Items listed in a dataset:
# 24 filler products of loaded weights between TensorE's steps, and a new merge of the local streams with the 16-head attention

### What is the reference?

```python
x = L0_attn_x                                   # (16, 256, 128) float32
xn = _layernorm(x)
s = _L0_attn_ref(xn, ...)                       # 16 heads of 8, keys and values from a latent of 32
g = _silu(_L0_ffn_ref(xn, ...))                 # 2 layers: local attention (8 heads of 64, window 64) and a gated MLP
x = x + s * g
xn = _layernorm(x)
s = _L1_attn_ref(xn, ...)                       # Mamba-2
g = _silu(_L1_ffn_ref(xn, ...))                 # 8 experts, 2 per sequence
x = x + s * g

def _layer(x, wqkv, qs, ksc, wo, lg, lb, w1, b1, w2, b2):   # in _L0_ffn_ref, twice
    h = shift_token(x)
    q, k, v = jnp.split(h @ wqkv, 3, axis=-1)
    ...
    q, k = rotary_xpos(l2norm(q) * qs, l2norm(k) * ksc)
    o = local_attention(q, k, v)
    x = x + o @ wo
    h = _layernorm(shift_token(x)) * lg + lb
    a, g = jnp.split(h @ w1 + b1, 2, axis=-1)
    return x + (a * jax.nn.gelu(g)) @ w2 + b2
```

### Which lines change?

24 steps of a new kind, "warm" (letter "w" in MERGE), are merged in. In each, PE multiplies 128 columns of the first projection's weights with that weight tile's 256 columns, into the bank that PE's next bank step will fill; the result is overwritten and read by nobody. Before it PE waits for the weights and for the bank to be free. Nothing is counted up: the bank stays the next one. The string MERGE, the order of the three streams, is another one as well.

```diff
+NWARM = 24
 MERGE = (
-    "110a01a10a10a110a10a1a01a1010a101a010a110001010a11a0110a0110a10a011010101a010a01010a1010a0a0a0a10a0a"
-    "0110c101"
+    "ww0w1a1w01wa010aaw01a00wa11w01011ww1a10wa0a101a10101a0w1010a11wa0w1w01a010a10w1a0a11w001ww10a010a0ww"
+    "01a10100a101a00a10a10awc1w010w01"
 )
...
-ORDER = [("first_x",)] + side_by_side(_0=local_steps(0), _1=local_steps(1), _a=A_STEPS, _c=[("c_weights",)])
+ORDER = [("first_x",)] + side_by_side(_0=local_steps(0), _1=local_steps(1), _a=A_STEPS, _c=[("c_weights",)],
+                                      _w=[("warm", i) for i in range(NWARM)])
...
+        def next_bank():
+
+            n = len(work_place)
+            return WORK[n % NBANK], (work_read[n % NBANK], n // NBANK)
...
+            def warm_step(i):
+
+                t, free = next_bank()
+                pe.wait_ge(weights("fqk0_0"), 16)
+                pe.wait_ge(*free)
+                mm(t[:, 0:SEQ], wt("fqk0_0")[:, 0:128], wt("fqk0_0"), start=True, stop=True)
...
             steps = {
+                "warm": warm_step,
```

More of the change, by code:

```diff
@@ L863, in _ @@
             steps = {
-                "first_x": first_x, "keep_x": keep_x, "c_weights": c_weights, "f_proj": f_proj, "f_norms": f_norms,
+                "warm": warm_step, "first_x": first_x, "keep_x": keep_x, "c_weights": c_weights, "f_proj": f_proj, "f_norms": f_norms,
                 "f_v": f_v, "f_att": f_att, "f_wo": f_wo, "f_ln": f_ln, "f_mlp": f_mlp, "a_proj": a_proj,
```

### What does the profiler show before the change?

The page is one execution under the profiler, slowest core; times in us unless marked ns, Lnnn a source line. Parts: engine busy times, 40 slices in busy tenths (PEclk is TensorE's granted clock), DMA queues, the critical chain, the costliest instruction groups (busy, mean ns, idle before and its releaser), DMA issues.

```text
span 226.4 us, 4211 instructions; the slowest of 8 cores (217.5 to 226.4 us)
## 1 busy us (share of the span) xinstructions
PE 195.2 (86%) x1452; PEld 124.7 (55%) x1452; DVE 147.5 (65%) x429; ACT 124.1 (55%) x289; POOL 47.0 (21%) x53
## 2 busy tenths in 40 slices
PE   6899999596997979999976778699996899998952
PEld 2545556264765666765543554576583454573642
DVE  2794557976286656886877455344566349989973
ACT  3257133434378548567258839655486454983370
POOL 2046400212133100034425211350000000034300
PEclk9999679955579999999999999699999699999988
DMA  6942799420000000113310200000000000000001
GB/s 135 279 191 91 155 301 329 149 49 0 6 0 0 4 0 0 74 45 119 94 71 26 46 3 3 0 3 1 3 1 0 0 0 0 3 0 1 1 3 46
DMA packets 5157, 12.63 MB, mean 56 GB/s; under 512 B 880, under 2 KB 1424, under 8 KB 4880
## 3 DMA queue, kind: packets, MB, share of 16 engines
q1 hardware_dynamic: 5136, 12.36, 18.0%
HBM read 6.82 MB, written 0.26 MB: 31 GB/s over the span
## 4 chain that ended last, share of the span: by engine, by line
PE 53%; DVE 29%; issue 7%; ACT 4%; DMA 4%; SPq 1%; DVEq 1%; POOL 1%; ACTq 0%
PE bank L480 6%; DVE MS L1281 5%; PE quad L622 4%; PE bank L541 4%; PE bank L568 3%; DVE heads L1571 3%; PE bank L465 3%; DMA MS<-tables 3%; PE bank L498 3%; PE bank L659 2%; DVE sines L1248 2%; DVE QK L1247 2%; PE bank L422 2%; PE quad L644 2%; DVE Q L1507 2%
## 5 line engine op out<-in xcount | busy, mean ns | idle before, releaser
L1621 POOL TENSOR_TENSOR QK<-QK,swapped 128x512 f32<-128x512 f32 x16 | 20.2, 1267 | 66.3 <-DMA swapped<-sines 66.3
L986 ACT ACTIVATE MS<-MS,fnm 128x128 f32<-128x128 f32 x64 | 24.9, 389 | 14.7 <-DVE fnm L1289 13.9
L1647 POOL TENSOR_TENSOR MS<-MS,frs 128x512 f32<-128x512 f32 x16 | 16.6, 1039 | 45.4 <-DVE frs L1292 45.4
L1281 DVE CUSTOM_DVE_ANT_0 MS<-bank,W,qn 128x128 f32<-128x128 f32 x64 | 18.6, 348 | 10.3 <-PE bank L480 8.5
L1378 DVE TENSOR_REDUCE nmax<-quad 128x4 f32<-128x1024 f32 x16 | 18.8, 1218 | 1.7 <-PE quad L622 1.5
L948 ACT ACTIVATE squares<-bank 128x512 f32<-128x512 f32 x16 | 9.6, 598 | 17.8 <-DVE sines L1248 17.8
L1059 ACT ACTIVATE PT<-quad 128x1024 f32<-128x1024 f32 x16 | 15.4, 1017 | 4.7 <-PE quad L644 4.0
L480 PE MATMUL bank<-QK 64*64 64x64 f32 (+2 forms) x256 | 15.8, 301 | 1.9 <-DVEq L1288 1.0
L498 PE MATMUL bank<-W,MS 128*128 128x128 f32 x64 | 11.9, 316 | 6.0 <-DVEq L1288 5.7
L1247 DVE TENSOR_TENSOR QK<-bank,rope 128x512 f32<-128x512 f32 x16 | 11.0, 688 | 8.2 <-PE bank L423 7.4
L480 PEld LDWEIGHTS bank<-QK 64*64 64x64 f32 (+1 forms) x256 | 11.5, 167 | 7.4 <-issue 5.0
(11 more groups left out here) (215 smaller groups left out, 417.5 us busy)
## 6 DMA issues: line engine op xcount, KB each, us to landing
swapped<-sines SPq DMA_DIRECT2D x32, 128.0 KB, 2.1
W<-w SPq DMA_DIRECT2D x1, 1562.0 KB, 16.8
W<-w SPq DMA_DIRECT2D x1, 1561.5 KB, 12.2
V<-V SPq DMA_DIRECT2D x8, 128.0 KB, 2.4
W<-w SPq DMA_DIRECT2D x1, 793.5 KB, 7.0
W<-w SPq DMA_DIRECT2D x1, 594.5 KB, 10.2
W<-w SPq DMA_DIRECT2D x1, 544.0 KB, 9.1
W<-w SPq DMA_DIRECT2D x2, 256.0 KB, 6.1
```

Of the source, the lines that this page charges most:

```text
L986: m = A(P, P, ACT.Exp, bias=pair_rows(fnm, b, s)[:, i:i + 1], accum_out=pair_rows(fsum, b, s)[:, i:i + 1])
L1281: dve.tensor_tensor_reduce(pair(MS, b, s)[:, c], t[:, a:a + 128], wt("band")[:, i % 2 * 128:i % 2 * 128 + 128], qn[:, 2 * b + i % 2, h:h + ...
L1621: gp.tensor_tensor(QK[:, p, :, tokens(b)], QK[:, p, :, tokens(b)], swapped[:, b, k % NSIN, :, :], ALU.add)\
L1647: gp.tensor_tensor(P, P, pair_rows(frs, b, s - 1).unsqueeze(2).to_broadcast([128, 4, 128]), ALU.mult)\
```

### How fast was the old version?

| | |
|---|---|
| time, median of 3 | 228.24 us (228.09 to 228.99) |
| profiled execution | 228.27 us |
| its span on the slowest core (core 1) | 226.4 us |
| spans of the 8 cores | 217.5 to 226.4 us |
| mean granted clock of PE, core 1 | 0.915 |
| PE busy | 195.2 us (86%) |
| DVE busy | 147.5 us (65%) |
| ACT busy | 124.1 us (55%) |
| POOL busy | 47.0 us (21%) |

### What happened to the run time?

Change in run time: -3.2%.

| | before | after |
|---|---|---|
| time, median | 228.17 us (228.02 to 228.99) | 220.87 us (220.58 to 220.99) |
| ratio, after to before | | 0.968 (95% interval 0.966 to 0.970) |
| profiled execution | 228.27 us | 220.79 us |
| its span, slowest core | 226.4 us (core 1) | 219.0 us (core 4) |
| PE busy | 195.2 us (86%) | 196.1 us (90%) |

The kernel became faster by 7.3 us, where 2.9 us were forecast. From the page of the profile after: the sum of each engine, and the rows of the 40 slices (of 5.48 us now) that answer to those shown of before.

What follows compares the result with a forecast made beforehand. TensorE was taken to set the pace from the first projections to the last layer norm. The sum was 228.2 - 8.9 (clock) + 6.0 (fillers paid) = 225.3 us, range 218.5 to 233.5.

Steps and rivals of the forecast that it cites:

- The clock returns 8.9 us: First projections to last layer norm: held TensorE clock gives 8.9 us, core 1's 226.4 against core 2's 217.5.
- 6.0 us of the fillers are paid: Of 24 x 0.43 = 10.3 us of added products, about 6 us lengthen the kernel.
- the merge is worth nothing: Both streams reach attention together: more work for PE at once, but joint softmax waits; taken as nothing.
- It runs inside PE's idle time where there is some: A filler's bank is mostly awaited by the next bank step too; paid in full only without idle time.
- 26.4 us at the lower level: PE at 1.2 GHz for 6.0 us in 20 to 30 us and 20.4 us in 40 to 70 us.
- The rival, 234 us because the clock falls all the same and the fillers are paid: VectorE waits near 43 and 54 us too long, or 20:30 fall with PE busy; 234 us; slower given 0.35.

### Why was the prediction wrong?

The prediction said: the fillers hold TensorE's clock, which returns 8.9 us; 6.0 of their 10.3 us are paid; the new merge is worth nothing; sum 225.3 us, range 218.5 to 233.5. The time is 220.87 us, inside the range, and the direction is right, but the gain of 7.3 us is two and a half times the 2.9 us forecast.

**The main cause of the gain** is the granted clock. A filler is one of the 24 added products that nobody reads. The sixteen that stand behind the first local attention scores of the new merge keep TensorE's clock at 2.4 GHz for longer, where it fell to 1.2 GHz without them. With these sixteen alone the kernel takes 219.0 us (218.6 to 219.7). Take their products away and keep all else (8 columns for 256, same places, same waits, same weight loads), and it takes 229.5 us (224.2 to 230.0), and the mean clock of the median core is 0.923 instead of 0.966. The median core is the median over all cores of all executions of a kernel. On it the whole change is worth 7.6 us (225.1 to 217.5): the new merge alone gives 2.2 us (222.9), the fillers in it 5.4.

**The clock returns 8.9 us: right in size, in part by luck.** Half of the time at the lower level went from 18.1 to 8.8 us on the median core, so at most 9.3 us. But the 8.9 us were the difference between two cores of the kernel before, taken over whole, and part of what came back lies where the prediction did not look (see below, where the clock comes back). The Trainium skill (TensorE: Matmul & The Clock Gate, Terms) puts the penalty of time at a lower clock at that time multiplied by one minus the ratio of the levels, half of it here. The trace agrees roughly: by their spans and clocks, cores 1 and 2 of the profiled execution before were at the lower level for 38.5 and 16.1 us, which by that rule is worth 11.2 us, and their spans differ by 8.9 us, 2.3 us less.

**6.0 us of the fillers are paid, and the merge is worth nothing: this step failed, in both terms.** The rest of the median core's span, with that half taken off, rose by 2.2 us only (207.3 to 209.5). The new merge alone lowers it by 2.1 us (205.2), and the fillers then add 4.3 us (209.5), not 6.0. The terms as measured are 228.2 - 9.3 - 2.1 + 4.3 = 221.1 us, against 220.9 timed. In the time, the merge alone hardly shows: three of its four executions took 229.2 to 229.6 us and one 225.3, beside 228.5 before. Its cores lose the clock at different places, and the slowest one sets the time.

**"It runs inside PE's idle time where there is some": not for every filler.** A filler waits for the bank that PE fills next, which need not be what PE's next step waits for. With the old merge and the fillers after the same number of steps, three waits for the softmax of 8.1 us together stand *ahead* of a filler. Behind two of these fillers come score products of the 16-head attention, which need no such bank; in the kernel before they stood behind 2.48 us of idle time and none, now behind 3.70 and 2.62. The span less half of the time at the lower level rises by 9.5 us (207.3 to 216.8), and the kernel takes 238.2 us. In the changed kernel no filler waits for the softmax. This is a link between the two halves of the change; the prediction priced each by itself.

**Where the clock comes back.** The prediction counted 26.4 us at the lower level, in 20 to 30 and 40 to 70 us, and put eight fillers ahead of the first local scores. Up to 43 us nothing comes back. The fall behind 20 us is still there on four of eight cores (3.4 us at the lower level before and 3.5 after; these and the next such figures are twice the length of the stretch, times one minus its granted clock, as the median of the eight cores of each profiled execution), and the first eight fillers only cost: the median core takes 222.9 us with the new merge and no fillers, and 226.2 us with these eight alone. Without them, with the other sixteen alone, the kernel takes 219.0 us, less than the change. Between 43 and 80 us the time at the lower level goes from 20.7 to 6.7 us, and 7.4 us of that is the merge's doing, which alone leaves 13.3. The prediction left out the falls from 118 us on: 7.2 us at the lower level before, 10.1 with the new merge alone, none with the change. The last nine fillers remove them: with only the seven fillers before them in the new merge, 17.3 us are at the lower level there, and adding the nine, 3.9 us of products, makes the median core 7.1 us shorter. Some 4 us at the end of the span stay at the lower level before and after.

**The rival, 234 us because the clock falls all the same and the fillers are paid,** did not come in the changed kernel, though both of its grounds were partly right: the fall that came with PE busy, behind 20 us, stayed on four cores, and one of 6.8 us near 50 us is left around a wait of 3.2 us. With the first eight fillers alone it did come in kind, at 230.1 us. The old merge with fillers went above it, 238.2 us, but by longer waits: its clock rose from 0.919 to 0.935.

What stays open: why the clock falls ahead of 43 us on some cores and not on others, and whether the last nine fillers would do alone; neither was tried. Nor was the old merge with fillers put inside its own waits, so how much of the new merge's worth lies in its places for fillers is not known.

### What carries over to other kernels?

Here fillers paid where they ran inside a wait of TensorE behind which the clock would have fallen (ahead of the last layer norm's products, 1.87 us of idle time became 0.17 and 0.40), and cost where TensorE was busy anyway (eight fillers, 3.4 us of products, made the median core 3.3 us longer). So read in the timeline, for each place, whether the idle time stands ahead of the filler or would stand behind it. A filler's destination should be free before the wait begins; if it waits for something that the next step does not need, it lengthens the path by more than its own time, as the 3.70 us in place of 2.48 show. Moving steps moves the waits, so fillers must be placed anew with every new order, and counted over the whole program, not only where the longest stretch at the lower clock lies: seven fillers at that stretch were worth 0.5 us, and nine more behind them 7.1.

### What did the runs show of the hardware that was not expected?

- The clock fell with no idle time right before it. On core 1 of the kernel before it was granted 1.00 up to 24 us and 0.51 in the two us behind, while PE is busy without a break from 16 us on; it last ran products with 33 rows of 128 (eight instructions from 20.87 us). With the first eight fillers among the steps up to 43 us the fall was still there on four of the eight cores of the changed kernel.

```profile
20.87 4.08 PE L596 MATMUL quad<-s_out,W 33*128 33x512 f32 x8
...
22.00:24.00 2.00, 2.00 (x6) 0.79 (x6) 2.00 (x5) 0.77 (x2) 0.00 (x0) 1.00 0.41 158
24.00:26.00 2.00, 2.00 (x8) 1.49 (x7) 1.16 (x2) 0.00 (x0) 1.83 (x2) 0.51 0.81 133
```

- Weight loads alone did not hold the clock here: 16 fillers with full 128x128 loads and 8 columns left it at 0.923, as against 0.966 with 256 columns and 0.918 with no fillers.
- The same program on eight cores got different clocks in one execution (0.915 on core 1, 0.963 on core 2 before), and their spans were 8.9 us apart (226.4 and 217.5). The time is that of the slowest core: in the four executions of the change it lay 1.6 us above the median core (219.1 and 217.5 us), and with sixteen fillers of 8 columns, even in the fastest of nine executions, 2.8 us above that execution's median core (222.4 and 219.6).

# [EXERCISE REQUIREMENTS]
Scan the records for the word "packets", and copy each line where it is found.

# [YOUR RESPONSE]
DMA packets 5157, 12.63 MB, mean 56 GB/s; under 512 B 880, under 2 KB 1424, under 8 KB 4880
## 3 DMA queue, kind: packets, MB, share of 16 engines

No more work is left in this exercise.